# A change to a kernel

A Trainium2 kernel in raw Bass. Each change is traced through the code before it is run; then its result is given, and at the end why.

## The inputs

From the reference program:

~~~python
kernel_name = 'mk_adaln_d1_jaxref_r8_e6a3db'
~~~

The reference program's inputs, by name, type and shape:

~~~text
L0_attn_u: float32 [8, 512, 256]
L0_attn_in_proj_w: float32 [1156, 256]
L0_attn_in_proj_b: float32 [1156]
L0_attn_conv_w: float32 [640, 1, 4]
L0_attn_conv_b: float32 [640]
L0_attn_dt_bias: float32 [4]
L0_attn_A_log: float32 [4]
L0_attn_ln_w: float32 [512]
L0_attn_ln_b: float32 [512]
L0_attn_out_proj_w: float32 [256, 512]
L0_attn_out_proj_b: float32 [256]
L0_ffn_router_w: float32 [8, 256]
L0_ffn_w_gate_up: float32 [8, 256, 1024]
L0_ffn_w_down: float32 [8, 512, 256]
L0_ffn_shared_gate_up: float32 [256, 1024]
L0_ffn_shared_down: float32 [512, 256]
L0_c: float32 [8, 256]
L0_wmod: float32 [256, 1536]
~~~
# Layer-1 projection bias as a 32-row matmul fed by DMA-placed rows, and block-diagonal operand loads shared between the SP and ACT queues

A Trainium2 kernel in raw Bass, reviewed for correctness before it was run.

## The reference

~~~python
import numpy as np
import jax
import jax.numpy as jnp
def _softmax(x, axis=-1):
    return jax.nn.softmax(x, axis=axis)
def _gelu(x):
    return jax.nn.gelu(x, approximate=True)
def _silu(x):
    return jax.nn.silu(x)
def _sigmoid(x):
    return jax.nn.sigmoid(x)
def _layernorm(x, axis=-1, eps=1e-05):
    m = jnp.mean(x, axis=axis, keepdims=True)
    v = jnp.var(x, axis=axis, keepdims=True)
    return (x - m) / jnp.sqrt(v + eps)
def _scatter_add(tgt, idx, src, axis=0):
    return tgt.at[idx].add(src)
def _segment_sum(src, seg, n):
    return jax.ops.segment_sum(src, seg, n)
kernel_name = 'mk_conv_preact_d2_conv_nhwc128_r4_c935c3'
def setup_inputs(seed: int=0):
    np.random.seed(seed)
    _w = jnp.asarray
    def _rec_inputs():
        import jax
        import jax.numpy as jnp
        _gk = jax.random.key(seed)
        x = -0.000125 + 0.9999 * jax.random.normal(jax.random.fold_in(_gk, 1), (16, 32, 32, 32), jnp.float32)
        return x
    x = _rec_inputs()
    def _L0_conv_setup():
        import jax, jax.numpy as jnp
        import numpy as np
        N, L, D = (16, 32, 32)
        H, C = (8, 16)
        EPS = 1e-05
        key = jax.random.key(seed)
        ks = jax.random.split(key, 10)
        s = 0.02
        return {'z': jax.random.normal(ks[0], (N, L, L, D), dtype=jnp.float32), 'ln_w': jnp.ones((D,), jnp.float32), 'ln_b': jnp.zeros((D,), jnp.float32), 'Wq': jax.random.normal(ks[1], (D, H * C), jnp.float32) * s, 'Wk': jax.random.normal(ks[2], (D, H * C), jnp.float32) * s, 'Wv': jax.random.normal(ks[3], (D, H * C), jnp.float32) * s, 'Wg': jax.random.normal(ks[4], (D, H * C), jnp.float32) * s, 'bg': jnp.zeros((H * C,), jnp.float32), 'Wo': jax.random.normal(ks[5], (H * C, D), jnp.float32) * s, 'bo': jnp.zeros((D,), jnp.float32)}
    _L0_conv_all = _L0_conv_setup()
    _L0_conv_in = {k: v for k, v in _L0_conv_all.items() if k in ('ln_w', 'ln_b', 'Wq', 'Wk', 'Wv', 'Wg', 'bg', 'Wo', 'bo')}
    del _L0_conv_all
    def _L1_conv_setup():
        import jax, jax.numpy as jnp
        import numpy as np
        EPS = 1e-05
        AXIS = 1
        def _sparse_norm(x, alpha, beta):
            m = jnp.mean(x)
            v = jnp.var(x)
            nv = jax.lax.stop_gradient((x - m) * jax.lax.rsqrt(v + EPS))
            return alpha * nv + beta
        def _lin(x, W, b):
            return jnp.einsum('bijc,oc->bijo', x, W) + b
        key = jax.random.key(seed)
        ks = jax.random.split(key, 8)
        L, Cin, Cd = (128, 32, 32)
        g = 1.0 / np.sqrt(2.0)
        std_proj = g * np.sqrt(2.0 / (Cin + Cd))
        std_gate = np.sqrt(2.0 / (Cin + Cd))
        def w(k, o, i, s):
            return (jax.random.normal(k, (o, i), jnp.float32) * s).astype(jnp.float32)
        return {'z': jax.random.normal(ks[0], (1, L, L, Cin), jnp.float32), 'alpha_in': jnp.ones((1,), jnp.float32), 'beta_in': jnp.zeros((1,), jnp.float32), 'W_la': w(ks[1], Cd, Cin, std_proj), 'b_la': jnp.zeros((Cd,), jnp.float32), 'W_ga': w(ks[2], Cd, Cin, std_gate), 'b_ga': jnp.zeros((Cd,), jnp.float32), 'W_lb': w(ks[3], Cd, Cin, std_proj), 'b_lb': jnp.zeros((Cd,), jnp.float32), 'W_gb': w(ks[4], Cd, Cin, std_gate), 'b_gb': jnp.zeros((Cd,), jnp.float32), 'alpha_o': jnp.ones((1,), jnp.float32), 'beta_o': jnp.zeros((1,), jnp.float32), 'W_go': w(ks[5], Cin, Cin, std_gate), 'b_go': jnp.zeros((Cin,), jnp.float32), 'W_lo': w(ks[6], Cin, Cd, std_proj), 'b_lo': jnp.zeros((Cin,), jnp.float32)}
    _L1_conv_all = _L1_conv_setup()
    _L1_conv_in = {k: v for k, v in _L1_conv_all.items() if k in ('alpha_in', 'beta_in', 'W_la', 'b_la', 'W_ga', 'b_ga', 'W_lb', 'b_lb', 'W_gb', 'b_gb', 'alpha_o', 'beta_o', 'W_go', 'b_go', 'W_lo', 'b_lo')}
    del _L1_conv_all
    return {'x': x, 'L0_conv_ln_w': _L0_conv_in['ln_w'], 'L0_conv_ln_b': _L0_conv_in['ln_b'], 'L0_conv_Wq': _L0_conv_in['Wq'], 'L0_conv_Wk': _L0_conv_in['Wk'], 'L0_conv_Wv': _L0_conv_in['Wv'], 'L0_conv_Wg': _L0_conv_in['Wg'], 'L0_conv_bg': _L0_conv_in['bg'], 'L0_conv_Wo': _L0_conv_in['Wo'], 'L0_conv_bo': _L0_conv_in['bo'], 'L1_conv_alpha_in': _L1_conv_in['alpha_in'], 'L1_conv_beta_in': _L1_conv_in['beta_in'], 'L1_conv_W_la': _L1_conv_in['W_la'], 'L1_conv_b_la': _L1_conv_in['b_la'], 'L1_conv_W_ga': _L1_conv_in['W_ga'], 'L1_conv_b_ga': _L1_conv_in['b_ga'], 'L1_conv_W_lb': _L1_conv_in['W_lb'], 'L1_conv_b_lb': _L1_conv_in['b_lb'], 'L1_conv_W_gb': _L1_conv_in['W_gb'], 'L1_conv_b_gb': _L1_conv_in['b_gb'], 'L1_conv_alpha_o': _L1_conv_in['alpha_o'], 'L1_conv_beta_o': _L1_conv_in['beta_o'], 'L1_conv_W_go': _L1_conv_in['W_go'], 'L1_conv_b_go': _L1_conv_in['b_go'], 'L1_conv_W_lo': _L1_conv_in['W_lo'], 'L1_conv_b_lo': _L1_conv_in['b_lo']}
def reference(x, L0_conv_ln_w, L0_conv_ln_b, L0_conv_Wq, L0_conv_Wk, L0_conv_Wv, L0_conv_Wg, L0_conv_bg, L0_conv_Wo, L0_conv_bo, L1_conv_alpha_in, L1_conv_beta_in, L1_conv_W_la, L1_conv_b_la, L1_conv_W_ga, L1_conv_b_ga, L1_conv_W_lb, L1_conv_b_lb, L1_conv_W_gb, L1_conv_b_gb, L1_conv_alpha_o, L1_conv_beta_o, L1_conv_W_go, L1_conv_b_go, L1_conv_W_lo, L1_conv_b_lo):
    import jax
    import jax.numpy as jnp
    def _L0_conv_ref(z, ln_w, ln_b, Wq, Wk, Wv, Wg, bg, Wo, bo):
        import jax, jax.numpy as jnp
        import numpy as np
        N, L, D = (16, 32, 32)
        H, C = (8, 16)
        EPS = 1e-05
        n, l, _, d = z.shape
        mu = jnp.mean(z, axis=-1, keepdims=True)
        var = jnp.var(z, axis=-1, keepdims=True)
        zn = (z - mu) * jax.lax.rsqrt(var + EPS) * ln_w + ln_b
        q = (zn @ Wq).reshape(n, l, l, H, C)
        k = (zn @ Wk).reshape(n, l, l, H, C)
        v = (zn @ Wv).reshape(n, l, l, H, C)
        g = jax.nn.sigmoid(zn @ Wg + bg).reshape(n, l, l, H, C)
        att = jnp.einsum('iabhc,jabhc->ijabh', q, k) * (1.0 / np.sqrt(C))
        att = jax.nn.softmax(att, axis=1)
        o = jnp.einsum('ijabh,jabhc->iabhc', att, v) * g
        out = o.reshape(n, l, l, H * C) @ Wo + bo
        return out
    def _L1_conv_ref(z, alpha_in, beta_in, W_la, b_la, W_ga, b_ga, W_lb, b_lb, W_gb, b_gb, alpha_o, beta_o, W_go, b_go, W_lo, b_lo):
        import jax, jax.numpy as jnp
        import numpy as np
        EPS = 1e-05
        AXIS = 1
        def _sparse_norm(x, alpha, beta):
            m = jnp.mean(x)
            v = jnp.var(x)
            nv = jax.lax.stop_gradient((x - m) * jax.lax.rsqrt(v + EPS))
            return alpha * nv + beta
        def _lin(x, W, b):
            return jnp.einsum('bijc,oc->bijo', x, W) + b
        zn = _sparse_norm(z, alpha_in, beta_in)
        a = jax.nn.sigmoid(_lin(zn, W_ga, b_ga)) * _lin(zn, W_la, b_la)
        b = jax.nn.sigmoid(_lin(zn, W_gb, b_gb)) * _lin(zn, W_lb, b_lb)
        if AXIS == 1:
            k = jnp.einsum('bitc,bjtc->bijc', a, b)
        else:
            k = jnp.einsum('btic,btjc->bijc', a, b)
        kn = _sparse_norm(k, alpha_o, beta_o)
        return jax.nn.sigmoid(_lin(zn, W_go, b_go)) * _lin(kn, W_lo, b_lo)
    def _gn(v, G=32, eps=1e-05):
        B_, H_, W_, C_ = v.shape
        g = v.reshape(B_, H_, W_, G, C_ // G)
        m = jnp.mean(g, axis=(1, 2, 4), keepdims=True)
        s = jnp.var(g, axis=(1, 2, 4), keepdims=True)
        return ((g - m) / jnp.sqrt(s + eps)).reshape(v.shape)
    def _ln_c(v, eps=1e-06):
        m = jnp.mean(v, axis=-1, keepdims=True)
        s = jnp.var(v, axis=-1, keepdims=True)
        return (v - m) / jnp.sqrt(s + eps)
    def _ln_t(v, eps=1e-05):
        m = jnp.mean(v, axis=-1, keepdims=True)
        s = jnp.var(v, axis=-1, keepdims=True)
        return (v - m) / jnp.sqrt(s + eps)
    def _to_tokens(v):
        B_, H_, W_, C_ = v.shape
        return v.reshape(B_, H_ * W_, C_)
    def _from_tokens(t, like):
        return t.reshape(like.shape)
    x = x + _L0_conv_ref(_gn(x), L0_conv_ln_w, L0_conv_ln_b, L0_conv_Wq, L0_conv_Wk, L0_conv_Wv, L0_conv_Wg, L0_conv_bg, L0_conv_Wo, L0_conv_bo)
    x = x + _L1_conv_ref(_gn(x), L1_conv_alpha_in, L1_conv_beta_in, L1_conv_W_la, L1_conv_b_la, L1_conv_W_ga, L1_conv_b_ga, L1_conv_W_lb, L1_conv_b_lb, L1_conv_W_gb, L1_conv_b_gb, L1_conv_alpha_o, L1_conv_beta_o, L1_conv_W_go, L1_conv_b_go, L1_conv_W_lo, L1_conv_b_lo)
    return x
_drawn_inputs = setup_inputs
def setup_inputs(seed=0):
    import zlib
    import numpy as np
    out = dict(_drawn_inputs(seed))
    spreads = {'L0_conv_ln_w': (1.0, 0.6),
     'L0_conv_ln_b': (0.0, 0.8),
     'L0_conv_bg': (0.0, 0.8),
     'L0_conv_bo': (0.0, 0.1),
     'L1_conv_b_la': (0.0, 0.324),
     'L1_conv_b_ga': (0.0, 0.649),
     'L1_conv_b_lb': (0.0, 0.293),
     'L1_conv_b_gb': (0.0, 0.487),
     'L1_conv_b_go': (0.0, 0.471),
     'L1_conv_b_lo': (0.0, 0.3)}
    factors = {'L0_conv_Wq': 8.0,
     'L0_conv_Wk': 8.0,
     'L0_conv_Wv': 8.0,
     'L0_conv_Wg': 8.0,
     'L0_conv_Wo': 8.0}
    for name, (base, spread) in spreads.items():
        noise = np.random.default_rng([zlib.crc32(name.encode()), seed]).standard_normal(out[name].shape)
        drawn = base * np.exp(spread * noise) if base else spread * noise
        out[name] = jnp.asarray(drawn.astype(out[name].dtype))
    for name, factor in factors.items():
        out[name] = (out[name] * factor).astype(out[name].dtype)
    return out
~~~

→ Required action: Among the entries, find each line that includes the string "jabhc" and copy it.

→ Your solution:
        att = jnp.einsum('iabhc,jabhc->ijabh', q, k) * (1.0 / np.sqrt(C))
        o = jnp.einsum('ijabh,jabhc->iabhc', att, v) * g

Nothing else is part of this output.